Incentivizing Desirable Effort Profiles in Strategic Classification: The Role of Causality and Uncertainty
Valia Efthymiou, Chara Podimata, Diptangshu Sen, Juba Ziani
TL;DR
This paper studies strategic classification in settings where features interact causally, introducing beta-desirability to quantify investment in desirable features. It develops a causal framework with a contribution matrix $\mathbb{C}$ and analyzes agent best responses under complete information (convex optimization for $\ell_p$ costs, with single-feature incentives yielding convex design) and incomplete information (Gaussian priors yield tractable partial-information cases but non-convexity under full uncertainty). The work provides structural results for $\ell_1$ and $\ell_p$ costs, convexification tools to bound unwanted effort, and semi-closed-form solutions for $\ell_2$ costs under partial information, complemented by a cardiovascular-disease risk study demonstrating how to incentivize desirable modifications under uncertainty. The findings offer practical guidance for classifier design that promotes real, desirable changes while accounting for causality and information asymmetry, with implications for healthcare, finance, and risk management.
Abstract
We study strategic classification in binary decision-making settings where agents can modify their features in order to improve their classification outcomes. Importantly, our work considers the causal structure across different features, acknowledging that effort in a given feature may affect other features. The main goal of our work is to understand \emph{when and how much agent effort is invested towards desirable features}, and how this is influenced by the deployed classifier, the causal structure of the agent's features, their ability to modify them, and the information available to the agent about the classifier and the feature causal graph. In the complete information case, when agents know the classifier and the causal structure of the problem, we derive conditions ensuring that rational agents focus on features favored by the principal.
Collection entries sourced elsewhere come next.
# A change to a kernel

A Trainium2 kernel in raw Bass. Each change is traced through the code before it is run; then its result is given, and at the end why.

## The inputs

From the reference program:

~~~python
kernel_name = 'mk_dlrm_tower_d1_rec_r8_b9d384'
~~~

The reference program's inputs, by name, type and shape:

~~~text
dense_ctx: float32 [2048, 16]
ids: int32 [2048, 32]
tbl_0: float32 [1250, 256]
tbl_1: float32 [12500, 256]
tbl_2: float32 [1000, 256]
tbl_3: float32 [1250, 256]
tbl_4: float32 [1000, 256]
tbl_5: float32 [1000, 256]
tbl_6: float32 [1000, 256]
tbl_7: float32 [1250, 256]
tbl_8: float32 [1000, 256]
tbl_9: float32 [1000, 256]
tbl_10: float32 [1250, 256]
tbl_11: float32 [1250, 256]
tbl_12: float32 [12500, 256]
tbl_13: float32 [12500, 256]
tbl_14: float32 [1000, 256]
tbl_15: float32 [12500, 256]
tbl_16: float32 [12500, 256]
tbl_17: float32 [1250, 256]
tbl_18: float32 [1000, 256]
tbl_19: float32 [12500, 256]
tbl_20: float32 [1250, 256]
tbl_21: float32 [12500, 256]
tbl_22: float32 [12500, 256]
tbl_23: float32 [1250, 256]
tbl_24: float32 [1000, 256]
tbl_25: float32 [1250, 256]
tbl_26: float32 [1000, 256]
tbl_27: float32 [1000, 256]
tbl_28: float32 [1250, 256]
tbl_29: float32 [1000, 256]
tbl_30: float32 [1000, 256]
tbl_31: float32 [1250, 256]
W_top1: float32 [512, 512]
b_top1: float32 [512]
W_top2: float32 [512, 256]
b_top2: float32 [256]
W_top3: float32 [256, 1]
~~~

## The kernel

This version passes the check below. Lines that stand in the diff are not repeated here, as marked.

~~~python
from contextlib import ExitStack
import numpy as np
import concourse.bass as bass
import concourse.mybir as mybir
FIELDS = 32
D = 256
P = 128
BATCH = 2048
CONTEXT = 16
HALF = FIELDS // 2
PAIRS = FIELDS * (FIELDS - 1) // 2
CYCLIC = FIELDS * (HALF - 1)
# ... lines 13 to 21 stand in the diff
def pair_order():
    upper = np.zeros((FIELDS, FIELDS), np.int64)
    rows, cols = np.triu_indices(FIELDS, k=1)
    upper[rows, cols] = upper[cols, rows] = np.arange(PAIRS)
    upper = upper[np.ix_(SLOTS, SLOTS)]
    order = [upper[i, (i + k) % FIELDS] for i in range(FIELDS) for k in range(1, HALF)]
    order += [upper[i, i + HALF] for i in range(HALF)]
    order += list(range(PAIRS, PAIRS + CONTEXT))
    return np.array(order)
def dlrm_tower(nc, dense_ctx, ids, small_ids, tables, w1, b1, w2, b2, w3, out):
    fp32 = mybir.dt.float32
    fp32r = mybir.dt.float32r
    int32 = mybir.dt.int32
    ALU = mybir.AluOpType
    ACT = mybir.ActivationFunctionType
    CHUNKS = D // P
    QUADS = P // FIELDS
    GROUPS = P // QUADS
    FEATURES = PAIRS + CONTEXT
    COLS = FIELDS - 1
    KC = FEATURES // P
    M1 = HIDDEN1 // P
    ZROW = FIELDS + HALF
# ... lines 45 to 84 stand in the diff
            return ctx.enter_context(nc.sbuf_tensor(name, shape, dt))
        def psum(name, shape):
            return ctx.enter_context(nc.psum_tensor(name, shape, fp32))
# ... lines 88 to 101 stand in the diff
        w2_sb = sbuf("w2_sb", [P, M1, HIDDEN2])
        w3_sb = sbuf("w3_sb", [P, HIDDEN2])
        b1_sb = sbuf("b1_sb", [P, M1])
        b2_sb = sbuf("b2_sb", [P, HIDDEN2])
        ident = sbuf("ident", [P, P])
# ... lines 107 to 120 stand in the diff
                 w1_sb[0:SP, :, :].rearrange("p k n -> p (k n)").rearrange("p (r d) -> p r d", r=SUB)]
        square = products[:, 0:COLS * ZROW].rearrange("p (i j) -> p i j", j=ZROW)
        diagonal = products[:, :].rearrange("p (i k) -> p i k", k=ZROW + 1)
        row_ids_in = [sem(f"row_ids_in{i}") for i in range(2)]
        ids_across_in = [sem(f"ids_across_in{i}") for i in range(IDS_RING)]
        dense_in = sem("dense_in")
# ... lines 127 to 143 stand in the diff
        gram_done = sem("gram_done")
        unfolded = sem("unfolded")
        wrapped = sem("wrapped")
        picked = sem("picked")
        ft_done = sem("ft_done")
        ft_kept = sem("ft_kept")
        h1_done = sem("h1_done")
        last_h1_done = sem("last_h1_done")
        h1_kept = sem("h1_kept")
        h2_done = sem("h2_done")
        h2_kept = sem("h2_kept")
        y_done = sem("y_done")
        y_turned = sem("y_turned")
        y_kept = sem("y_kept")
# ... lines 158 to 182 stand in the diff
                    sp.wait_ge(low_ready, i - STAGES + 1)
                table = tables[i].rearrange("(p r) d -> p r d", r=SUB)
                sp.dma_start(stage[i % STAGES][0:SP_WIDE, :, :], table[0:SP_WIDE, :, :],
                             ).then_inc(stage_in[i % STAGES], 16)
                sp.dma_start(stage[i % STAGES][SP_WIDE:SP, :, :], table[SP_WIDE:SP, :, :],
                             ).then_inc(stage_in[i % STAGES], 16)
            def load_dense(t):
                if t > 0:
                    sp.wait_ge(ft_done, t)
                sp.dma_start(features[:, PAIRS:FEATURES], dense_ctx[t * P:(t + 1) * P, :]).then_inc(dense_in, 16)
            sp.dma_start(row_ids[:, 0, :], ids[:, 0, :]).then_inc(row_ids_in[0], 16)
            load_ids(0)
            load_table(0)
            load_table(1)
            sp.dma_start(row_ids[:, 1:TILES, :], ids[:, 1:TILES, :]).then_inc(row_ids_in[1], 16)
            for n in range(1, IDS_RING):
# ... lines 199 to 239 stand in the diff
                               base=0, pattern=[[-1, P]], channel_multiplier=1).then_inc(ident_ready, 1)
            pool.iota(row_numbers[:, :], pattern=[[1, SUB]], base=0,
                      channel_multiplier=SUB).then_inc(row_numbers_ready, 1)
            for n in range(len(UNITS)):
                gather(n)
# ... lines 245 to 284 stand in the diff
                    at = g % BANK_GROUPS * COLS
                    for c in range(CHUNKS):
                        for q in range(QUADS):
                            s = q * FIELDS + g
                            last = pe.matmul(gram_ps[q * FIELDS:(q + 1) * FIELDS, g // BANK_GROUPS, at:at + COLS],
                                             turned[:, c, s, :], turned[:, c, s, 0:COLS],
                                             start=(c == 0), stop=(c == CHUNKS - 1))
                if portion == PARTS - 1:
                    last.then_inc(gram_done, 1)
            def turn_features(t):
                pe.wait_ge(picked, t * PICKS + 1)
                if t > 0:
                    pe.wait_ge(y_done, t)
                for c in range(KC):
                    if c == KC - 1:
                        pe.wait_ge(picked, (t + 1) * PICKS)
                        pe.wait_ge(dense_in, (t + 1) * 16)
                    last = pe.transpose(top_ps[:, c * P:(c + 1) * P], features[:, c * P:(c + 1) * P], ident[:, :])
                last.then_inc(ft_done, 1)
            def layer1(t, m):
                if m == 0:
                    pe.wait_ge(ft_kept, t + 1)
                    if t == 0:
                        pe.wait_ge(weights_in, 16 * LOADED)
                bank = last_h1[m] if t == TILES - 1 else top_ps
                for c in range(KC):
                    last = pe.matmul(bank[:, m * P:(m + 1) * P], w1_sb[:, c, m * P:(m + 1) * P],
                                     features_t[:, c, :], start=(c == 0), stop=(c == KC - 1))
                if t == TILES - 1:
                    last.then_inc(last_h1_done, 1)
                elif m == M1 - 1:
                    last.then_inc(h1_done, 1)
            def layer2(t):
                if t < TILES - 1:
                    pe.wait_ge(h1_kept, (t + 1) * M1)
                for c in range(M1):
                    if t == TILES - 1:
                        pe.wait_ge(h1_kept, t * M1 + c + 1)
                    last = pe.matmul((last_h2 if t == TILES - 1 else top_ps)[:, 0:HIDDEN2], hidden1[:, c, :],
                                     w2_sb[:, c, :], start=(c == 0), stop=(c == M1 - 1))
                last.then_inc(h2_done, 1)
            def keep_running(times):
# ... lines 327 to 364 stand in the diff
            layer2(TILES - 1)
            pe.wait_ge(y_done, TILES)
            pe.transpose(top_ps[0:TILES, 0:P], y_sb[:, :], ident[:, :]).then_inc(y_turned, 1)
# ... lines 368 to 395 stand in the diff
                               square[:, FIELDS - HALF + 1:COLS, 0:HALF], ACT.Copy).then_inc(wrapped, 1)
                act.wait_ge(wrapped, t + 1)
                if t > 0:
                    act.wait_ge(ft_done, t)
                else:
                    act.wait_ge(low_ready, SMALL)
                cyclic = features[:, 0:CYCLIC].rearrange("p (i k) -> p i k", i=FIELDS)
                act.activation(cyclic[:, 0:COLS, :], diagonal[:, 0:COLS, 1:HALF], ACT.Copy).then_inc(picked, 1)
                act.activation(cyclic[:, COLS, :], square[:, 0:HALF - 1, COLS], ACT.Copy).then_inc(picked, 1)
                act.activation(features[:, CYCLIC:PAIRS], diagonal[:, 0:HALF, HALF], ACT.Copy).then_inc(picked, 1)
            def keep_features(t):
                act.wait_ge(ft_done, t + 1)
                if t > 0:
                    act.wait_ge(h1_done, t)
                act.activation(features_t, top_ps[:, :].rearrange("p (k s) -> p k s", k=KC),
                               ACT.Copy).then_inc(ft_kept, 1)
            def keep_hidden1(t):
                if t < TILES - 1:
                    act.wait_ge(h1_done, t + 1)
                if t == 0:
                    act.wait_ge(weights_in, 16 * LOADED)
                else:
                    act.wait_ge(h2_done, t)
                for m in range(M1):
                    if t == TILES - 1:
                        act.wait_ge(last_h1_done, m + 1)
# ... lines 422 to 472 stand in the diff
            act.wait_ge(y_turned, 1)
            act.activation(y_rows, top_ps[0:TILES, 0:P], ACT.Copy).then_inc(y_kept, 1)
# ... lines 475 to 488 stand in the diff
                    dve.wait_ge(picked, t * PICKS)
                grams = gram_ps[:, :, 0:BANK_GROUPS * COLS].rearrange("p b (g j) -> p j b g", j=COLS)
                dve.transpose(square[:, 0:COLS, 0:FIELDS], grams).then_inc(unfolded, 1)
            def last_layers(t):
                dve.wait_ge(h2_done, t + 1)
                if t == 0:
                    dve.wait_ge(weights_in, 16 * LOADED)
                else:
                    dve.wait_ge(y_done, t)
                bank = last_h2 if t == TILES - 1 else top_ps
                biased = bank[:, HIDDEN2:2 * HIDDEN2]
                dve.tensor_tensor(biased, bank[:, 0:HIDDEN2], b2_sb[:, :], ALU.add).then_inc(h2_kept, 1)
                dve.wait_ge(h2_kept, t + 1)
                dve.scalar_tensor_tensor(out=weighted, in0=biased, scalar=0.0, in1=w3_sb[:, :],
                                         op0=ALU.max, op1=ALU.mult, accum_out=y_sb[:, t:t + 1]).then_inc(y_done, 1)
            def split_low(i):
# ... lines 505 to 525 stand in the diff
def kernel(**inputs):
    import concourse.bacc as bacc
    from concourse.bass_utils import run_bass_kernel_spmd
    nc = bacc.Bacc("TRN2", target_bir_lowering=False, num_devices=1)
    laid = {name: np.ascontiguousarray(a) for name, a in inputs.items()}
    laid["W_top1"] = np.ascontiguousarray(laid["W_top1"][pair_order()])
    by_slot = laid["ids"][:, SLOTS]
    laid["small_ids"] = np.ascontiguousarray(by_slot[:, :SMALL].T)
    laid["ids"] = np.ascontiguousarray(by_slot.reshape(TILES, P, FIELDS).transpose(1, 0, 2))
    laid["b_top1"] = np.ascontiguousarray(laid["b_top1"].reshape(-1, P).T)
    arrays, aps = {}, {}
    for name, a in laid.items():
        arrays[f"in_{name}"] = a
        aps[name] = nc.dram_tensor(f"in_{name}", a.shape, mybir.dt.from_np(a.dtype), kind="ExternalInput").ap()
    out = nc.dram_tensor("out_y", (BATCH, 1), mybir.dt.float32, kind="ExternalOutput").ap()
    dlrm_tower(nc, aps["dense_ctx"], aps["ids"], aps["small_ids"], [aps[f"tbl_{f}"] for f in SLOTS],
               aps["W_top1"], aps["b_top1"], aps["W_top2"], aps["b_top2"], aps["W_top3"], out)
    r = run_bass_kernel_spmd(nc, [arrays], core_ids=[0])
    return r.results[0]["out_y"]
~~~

We show that designing classifiers to induce desirable behavior is generally non-convex, though tractable in special cases. We also extend our analysis to settings where agents have incomplete information about the classifier or the causal graph. While optimal effort selection is again a non-convex problem under general uncertainty, we highlight special cases of partial uncertainty where this selection problem becomes tractable. Our results indicate that uncertainty drives agents to favor features with higher expected importance and lower variance, potentially misaligning with principal preferences. Finally, numerical experiments based on a cardiovascular disease risk study illustrate how to incentivize desirable modifications under uncertainty.